WHAT IS BEING ASKED => Collect each line of the records containing the string "names".

■ ■ ■ ■ ■

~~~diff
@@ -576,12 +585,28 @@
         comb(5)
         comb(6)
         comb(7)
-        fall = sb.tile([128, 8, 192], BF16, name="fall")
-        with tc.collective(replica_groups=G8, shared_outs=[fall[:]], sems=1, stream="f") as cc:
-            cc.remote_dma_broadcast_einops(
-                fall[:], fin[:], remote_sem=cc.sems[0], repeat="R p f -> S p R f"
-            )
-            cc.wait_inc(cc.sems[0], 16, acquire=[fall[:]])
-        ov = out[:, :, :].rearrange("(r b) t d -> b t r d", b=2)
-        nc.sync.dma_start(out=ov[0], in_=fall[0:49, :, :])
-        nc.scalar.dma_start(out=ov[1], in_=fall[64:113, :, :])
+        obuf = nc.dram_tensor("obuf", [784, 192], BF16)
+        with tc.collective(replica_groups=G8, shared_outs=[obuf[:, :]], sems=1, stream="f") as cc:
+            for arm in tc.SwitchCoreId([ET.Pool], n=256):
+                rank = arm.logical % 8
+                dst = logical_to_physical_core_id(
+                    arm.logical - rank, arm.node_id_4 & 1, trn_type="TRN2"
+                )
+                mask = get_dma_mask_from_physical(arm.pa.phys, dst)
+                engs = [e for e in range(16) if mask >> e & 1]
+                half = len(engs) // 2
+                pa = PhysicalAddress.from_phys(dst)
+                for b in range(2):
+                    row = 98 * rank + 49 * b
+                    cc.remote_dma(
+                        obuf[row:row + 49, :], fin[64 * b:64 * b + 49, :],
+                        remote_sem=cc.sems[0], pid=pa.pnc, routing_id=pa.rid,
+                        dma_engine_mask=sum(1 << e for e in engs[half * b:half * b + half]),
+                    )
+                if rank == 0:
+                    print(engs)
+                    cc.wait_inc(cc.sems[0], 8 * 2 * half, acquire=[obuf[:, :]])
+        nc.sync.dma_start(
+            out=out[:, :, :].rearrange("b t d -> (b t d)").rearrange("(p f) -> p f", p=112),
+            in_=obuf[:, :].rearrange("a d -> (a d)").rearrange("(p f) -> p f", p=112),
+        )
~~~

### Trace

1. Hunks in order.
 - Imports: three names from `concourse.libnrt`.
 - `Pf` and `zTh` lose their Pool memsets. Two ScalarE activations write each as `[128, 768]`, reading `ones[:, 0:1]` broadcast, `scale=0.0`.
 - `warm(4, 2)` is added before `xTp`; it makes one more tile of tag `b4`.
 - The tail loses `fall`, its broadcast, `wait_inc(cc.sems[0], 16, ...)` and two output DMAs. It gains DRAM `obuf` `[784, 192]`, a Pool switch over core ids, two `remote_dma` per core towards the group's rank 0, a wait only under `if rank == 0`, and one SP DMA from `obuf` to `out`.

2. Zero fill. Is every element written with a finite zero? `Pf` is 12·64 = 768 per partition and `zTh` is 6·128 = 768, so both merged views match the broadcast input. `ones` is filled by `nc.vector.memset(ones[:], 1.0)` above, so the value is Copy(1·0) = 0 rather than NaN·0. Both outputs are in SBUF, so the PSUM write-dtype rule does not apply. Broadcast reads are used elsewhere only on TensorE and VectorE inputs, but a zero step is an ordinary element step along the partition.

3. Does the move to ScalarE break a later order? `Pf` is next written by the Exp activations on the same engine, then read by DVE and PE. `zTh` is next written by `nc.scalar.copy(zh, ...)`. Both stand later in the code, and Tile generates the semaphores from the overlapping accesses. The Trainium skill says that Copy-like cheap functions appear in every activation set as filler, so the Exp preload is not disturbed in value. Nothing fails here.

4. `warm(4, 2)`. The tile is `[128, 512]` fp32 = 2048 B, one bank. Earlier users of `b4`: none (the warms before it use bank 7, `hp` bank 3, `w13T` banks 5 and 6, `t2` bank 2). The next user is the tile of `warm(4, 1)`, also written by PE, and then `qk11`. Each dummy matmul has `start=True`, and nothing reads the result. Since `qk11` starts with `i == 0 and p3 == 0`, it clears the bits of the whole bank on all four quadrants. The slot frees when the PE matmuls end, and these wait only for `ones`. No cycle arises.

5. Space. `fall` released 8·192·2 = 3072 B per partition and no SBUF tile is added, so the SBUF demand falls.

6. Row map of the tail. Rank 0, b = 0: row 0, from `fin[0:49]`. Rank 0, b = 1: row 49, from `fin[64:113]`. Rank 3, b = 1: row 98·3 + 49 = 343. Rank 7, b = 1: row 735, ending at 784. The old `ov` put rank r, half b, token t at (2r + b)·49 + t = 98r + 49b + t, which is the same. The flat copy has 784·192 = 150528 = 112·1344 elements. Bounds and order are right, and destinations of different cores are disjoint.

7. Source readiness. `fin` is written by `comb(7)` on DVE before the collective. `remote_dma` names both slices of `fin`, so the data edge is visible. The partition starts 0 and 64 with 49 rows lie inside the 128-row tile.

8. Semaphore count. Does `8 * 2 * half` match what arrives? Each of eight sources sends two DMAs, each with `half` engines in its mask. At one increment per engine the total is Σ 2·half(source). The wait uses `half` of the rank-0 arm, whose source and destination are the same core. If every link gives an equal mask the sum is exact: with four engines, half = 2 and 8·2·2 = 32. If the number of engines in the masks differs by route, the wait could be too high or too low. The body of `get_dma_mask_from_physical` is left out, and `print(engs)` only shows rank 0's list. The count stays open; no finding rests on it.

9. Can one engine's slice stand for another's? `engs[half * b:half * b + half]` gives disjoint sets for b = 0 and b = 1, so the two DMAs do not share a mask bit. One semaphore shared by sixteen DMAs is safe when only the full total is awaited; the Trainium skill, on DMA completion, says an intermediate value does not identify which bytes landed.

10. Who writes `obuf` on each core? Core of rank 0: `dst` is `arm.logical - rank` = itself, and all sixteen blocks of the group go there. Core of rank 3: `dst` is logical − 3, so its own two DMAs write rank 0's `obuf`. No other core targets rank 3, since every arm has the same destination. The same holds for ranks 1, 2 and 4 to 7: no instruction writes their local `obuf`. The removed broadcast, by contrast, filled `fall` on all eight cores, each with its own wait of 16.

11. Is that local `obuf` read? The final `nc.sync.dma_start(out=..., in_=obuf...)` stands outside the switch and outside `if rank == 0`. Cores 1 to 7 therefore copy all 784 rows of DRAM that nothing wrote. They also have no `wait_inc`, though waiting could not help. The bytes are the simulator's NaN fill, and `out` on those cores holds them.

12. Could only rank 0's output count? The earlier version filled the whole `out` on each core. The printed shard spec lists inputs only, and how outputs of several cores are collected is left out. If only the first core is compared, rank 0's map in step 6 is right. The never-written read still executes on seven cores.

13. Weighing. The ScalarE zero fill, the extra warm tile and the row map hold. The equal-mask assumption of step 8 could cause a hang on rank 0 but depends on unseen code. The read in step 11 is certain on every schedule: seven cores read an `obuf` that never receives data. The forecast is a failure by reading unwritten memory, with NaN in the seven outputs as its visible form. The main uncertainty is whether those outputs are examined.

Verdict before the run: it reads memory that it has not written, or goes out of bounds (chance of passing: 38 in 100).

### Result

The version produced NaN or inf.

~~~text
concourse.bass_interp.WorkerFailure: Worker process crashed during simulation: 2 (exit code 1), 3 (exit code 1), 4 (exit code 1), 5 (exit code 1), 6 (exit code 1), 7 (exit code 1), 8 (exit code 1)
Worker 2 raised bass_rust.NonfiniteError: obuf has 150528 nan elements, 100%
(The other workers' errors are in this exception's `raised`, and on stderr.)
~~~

■ ■ ■ ■ ■

OUTPUT FOR THIS TASK =>
 - Imports: three names from `concourse.libnrt`.
7. Source readiness. `fin` is written by `comb(7)` on DVE before the collective. `remote_dma` names both slices of `fin`, so the data edge is visible. The partition starts 0 and 64 with 49 rows lie inside the 128-row tile.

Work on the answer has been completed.